Capitolo 18 - Prima Parte
Centinaia di radici fuoriuscivano dalle mura della lunga galleria, reggevano pietre di Seorite legate con corde sottili e illuminavano la strada in un modo che Cora non aveva mai visto: non c'era alcun sistema Cec ad alimentarle.
Fez si avvicinò alla parete. «Come funzionano?»
Hyon diede un colpetto al muro con il bastone. «Radici dell'albero di Dormin, ragazzo. Imponenti a tal punto da giungere fin qui.» Le accarezzò e abbozzò un sorriso. «Capirete meglio le mie parole appena arriveremo. Laeth vive una relazione con la natura unica nel suo genere.»
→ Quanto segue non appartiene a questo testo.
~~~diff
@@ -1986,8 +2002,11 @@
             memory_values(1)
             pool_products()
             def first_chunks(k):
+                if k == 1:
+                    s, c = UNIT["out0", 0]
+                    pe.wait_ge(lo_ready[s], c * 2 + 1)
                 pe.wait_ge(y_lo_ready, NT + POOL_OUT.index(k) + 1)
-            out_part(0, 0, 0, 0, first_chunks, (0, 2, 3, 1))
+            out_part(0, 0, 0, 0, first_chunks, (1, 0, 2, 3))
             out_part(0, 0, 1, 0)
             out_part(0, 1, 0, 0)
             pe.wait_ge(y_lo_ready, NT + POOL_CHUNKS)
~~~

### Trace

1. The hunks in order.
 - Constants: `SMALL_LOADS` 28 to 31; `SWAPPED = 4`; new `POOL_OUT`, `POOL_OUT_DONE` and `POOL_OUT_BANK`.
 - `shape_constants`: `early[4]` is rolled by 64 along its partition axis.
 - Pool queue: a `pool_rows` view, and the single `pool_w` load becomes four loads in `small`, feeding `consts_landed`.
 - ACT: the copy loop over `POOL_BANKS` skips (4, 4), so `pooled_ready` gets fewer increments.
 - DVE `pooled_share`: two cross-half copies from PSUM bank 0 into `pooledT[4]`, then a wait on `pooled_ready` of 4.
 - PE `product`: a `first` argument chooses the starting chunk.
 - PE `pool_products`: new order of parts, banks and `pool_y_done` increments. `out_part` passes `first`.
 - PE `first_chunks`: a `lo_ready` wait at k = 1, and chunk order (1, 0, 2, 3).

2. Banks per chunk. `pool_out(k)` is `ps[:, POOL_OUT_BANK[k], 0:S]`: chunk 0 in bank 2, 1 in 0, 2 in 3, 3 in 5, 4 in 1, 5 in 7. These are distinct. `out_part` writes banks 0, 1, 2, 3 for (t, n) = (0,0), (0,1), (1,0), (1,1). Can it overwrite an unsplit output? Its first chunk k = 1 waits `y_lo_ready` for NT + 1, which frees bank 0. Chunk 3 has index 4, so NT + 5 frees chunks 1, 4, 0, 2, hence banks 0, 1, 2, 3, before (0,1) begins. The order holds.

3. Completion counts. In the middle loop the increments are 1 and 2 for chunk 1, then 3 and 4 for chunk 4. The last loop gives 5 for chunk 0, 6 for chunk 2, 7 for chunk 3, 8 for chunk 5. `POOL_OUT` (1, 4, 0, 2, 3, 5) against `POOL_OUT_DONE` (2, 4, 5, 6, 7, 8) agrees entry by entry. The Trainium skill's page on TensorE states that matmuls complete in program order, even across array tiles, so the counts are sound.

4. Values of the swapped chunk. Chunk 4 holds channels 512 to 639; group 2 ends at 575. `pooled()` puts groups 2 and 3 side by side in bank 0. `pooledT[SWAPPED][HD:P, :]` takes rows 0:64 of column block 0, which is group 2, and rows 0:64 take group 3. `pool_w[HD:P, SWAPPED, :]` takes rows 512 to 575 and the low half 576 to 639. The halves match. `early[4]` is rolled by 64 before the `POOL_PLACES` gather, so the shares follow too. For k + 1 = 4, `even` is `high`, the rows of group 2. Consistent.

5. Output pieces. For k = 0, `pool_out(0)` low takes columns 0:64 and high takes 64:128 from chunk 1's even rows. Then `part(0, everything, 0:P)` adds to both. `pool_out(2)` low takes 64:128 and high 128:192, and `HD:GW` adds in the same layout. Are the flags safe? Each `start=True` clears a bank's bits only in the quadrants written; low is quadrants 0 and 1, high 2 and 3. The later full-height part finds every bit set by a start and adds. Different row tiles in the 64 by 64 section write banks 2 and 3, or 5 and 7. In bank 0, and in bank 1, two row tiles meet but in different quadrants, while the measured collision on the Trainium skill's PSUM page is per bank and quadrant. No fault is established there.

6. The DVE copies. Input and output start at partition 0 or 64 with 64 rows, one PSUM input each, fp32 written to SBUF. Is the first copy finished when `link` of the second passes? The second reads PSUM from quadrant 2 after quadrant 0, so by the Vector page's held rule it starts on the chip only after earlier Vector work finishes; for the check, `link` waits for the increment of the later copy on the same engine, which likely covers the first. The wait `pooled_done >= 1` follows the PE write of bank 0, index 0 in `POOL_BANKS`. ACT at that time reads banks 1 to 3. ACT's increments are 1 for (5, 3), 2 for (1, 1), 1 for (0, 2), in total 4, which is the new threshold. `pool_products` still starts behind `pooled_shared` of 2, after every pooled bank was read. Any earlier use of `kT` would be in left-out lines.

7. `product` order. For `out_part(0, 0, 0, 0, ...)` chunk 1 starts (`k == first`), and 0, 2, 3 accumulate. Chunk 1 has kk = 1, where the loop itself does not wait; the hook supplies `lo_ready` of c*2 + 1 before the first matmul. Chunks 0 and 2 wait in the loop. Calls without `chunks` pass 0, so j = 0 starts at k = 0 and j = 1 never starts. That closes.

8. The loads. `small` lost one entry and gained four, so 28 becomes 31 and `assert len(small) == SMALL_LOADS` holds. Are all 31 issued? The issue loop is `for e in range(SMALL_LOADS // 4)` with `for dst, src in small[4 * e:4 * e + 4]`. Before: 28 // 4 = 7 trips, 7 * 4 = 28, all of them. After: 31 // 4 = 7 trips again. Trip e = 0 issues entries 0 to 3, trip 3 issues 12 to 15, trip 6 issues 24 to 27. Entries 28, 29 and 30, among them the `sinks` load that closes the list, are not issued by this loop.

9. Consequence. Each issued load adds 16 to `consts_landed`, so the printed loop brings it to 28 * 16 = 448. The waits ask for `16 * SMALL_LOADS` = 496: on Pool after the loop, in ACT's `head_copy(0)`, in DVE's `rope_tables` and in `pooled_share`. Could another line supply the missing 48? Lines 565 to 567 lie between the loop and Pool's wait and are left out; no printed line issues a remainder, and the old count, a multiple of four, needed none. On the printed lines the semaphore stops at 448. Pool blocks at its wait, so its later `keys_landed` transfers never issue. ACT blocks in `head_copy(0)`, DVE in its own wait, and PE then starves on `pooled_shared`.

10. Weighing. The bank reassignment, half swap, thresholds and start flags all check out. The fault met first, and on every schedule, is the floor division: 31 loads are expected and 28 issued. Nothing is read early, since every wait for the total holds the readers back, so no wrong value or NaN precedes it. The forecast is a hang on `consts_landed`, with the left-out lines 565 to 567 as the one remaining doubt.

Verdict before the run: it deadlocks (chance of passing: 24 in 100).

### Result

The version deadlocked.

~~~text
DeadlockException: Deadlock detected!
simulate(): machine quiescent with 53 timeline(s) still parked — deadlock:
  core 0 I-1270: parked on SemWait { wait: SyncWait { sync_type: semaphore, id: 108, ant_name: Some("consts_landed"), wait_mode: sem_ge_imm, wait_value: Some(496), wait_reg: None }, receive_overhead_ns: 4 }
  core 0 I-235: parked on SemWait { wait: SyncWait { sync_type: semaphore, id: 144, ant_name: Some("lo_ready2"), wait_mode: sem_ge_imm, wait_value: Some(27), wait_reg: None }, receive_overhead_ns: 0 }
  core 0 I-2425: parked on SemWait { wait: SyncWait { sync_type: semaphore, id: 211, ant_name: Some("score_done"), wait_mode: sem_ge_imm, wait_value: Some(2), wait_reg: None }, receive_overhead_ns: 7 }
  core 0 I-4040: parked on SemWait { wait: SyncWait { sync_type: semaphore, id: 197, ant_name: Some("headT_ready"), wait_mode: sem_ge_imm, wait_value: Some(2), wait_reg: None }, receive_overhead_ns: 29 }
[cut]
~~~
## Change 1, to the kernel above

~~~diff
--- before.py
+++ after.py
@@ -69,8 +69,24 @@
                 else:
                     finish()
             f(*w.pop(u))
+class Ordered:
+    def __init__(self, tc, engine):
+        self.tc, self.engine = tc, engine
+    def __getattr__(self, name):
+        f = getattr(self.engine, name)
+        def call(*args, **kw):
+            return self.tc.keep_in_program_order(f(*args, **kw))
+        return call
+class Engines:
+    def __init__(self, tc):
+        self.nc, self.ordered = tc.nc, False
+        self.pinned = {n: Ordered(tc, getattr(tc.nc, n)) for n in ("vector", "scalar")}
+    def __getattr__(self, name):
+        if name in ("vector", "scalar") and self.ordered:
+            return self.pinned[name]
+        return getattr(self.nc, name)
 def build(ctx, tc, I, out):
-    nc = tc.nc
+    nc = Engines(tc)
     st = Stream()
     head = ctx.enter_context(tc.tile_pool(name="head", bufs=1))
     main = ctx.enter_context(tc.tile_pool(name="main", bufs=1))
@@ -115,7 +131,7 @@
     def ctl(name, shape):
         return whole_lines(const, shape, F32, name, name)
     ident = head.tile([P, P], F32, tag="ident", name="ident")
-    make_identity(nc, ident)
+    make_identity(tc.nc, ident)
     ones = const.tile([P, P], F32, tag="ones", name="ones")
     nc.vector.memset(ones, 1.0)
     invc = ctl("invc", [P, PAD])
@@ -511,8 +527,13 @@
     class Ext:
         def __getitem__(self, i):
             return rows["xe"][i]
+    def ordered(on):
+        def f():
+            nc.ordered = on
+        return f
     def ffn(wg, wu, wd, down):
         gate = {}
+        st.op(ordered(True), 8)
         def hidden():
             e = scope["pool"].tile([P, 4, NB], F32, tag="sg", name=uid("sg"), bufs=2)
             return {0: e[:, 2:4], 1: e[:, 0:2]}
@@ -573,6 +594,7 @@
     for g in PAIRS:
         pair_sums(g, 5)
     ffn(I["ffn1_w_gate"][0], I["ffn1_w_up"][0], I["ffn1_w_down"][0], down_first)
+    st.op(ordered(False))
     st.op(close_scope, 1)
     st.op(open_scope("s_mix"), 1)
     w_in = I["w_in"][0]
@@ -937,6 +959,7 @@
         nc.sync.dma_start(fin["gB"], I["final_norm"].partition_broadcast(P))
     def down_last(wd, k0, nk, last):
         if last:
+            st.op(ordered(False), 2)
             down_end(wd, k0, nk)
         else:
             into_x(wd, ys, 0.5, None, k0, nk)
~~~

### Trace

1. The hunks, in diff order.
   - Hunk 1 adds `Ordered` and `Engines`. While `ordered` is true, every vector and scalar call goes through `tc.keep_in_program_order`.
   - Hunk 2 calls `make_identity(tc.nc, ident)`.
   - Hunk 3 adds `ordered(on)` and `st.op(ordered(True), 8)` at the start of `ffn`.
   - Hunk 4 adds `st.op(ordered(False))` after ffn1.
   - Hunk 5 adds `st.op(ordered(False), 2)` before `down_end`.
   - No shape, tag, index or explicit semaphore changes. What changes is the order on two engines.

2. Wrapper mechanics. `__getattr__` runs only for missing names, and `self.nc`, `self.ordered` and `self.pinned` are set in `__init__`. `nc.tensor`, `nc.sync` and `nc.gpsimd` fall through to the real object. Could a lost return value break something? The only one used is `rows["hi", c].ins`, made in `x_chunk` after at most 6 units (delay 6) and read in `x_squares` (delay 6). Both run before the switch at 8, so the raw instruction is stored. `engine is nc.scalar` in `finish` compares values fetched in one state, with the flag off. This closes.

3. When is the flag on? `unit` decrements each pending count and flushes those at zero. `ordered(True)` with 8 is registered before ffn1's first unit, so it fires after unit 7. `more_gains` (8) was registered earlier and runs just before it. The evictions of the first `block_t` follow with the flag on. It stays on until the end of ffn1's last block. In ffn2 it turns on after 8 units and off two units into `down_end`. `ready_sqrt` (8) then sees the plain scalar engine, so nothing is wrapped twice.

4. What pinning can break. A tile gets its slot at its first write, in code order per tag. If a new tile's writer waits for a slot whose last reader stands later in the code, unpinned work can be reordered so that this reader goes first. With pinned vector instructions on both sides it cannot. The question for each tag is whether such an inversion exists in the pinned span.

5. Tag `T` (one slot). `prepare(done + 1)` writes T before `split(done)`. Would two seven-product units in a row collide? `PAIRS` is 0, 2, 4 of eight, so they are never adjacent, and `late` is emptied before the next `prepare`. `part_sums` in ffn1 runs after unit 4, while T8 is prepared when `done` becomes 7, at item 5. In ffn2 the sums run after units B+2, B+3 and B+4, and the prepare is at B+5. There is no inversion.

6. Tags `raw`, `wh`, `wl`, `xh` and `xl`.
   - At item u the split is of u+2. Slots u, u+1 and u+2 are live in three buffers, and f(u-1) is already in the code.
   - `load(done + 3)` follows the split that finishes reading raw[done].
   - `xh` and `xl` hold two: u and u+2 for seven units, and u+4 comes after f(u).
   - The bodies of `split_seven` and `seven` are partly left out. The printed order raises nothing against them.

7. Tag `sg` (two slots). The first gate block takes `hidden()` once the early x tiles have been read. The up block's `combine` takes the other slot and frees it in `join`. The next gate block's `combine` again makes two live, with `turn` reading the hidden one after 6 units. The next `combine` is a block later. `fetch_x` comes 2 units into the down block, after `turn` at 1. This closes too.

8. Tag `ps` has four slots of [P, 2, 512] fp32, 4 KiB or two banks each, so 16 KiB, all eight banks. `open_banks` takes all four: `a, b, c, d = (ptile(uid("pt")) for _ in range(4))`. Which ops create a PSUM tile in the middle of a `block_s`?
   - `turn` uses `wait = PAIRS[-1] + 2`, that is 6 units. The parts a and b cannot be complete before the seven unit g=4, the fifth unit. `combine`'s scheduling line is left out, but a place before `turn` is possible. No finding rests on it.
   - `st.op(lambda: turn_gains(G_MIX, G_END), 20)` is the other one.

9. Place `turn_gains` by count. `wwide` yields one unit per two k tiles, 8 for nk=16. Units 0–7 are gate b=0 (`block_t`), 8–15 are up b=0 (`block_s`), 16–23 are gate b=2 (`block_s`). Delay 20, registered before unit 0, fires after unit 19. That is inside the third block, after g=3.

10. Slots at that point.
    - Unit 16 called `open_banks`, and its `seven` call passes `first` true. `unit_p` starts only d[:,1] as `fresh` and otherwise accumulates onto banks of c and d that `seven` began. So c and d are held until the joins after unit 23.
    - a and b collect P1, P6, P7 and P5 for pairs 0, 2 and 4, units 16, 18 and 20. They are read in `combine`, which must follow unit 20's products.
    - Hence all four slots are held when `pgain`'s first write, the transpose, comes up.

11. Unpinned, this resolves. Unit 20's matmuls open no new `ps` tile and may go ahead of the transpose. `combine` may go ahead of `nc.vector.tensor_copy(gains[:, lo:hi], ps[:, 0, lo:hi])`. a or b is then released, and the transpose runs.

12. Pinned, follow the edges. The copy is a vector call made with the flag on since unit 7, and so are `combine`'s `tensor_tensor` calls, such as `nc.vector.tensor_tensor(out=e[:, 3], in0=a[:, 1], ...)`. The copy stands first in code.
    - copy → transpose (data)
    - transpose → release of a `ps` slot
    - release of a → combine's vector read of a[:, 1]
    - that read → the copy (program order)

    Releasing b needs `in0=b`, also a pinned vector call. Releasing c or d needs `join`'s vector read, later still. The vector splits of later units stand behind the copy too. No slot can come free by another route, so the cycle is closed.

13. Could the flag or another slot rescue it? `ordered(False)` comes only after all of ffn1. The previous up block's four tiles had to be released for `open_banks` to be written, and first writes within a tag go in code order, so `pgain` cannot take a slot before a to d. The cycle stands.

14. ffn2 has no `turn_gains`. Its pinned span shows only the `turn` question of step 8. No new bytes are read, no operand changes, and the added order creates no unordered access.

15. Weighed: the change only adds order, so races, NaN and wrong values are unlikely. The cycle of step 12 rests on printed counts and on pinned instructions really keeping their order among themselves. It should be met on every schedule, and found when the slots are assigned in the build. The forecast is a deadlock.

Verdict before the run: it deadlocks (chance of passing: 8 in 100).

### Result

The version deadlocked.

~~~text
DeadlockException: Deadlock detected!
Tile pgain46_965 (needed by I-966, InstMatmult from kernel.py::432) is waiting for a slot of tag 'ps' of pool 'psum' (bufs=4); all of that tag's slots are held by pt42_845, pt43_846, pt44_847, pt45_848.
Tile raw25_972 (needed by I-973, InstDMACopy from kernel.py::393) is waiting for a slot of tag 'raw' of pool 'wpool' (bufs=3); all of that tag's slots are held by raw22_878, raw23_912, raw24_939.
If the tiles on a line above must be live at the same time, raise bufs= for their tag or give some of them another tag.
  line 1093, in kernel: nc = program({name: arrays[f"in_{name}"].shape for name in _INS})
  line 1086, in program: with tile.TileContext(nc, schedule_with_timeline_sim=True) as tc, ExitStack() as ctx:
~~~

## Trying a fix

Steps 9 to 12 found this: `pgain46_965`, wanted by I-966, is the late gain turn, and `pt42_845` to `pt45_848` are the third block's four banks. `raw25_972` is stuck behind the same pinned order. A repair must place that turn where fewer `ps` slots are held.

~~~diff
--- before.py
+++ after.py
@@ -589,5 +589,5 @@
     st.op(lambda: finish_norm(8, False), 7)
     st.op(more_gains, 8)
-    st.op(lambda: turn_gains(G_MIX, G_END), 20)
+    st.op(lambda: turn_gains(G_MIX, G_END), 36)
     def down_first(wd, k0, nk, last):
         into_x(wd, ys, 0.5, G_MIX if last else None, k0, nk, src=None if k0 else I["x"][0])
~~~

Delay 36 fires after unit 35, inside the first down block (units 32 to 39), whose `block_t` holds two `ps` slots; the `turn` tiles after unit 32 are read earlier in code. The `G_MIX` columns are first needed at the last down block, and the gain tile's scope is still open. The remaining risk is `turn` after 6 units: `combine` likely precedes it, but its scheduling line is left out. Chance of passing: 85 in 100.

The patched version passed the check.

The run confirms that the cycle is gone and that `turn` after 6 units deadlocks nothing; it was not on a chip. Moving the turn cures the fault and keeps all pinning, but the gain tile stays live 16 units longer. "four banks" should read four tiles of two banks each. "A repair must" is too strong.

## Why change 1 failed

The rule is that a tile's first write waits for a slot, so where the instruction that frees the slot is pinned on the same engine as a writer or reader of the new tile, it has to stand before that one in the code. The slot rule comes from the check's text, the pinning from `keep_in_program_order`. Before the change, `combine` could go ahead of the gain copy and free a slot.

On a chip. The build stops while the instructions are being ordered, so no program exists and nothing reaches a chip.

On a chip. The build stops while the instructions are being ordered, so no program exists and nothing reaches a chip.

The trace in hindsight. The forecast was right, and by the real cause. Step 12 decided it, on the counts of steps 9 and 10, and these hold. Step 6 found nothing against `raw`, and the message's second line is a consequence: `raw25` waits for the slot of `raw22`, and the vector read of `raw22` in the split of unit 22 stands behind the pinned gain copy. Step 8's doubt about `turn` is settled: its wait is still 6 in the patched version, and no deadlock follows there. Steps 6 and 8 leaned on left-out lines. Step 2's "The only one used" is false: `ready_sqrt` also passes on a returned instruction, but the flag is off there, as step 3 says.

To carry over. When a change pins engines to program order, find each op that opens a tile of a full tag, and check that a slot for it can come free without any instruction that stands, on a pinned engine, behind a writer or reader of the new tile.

Procedettero lungo il percorso. Cora scavalcò uno dei lembi di legno che arrivavano al suolo, e poi un altro, attento a non inciampare. Più avanzavano, più le radici s'ingrossavano e riuscivano a contenere una maggior quantità di pietre. Ai lati, una moltitudine di strani simboli scavati nella roccia. Fez e Aran si avvicinarono, gli occhi socchiusi. Restarono a guardare per una manciata di secondi, ma alla fine scossero la testa all'unisono e si allontanarono.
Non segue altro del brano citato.